For Nick Levitin, the true meaning of life lies in service—to serve people and God. His passion for people and his commitment to service are the bookends of his journey, and they created the groundwork on which he served. As a kid growing up on Long Island in a secular family with no Jewish education, serving as President of not one but two synagogues was never part of his childhood game plan. He did not join a synagogue until he was 39. But first, he would follow his dreams onto the stage.
ACT I. “Friends, Romans, Countrymen…”
When Nick was seven years old, he watched Marlon Brando bring Mark Antony to life in Julius Caesar. At that moment, he knew he wanted to be an actor and nothing else. For two years, he recited the iconic monologue, “Friends, Romans, countrymen…” to anybody who would listen. After studying acting while at Boston University, he worked Off-Off Broadway for two years, landing 13 shows back-to-back as a character actor. To support his acting career, Nick drove a NYC cab—a great education, he reported, in which he was once directed to a shul by a customer in need of a tenth man for a minyan. While acting and driving, he also became a photographer to help support his acting. Until one day when Nick bid farewell to the stage and started telling stories behind the aperture of a lens.
ACT II. Through the Looking Glass
In 1995, tired of the stage and developing a passion for portraiture, Nick forged a new career in photography. It materialized while photographing headshots of actors. Uninterested in the staged shots, Nick pursued production photography and portfolios, shooting real-people models, e.g., butchers, bakers, cab drivers. He wandered the streets of New York, observing urban life through his SLR, revealing myriad stories of the individual faces that comprised a city of millions. (see NickLevitin.com)
When Nick gave up acting, he learned that ultimately his most fulfilling role is being a father and a husband. Marrying Audrey was his greatest act, he noted, as it allowed everything else in his life to blossom and, thus, created endless possibility. Audrey, and his children, Nina, and Josh taught him everything. And it was through Audrey’s work that they were brought to their first synagogue.
ACT III. Higher, Holier Ground
While working as a journalist on a documentary about Central American refugees, Audrey interviewed Rabbi Marshall Meyer of B’nai Jeshurun. This resulted in Nick and Audrey attending High Holiday services, which changed their lives. In 1989, they joined B’nai Jeshurun and remained dedicated members for ten years, commuting from New Jersey. Later, with Nina and Josh in tow, the family searched for a shul closer to home, eventually joining Beth Ahm in Verona. Serving as Beth Ahm’s Publicity Chair and President was Nick’s training ground for Shomrei Emunah. Nick and family joined Shomrei in 2009.

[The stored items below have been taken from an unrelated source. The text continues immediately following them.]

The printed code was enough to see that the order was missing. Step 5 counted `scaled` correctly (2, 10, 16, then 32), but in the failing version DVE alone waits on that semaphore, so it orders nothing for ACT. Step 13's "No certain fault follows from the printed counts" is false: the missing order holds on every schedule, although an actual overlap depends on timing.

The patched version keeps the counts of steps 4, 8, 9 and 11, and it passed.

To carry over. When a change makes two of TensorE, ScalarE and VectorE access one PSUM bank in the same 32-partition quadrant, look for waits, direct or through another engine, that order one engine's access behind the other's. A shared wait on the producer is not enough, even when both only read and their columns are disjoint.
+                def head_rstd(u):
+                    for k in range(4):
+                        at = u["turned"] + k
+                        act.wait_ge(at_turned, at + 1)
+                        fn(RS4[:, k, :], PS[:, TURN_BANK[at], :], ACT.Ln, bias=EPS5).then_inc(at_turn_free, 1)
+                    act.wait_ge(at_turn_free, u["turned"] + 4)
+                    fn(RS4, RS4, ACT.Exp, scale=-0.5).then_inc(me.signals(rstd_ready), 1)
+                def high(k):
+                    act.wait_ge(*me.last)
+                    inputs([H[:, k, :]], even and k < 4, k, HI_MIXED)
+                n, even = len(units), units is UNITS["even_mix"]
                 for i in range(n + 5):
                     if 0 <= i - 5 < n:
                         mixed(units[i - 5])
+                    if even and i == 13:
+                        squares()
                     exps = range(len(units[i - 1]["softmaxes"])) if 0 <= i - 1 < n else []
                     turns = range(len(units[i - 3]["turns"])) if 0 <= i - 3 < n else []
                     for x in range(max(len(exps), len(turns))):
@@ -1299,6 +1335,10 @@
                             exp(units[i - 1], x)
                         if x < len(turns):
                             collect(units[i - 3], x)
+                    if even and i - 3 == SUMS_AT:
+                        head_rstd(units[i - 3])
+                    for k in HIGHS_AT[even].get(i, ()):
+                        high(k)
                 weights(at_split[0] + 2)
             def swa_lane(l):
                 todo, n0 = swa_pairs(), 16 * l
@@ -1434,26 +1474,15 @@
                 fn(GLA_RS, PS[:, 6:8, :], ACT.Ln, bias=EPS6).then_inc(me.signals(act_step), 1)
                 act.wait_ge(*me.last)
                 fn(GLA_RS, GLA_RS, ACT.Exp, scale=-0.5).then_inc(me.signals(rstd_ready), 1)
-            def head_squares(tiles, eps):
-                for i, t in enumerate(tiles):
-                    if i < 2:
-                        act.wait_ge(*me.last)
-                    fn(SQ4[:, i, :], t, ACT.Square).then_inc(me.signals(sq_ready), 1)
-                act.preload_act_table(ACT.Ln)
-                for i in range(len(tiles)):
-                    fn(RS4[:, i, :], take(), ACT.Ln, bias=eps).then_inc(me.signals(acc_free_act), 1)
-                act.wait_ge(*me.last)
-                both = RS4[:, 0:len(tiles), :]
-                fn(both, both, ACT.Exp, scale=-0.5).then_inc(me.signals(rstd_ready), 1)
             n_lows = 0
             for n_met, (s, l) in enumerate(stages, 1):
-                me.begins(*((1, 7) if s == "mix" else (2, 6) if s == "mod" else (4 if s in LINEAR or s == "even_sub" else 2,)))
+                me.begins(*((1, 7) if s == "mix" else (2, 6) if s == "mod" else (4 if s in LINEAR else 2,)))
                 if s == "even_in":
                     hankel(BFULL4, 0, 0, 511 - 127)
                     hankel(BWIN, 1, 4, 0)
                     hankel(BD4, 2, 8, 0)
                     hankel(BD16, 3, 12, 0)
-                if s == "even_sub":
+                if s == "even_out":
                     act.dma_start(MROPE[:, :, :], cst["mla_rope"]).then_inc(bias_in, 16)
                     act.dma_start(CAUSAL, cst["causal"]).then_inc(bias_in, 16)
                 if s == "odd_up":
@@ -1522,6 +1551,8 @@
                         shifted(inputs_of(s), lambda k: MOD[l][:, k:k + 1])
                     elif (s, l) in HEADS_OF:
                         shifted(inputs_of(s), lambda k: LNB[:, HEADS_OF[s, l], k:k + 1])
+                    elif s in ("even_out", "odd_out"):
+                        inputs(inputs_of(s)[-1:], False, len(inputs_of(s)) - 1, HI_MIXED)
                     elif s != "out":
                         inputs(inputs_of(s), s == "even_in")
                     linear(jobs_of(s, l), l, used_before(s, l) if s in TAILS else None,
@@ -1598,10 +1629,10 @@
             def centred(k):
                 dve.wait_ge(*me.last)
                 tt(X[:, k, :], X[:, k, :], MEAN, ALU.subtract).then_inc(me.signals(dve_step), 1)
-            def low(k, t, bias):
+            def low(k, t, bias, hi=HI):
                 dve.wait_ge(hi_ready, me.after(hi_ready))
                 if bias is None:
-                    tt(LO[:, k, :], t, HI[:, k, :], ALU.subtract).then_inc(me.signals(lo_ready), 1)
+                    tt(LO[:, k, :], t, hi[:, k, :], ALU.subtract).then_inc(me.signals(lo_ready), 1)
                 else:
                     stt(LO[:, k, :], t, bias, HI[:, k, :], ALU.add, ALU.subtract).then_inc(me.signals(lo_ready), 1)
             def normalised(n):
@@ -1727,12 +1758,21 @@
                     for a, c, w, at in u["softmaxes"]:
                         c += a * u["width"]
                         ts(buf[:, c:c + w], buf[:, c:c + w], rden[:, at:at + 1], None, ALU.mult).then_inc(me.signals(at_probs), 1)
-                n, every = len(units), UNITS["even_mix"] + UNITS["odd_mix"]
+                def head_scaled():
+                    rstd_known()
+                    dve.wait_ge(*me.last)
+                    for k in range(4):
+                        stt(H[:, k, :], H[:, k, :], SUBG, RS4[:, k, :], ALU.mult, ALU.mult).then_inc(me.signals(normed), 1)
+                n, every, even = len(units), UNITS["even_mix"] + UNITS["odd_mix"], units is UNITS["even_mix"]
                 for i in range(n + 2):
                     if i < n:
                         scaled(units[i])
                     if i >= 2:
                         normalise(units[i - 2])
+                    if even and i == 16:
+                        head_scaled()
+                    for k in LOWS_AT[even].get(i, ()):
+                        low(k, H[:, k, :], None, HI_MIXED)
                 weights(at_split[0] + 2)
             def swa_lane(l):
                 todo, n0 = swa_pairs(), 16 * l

At Shomrei, Nick discovered a deep spiritual life, the opportunity that leadership presents, and the beauty and holiness of service. It was at Shomrei where his great adventure continued and his love of people and community flourished. When Nick met Dale Russakoff, they persuaded each other to restore the newsletter, Kol Emunah. They worked tirelessly, Dale and Nick successfully revived Shomrei’s newsletter. He was asked to serve on the Board, which he happily accepted, and then served as Executive Vice President. In Nick fashion, he took these responsibilities quite seriously, attending staff meetings and providing philosophical and practical input.
In 2013 & 2014, Nick served on The 20/20 Committee, an “envisioning” body consisting of over 20 congregants, whose task was to reimagine many aspects of Shomrei’s future. One of the Committee’s central recommendations was to adopt a voluntary dues model called “The Sustaining Share Financial Commitment”.
Nick was elected President in 2014 and the focus of his first year was moving the Sustaining Share Financial Commitment from idea to practice with a yea vote by the congregation. During his second year, implementing the dues model was the board’s objective. Nick repeatedly emphasized that team effort was the true beauty of the triumph, and that the transition would have been futile without the dedication of the committee members and the board and the leadership of Rabbi Greenstein.
After serving as President, Nick’s devotion to Shomrei and to service continues. With congregant-in-arms, Andy Silver, they formed the Refugee Assistance Group. Through tireless work and passion, the group currently assists eight families. Nick can still be found behind his lens, telling stories of people and places, and of his initial magical experience at High Holiday services. Nick credits Rabbi Greenstein with teaching him the beauty of Process and Patience, spiritual leadership, and the nourishment and holiness of service.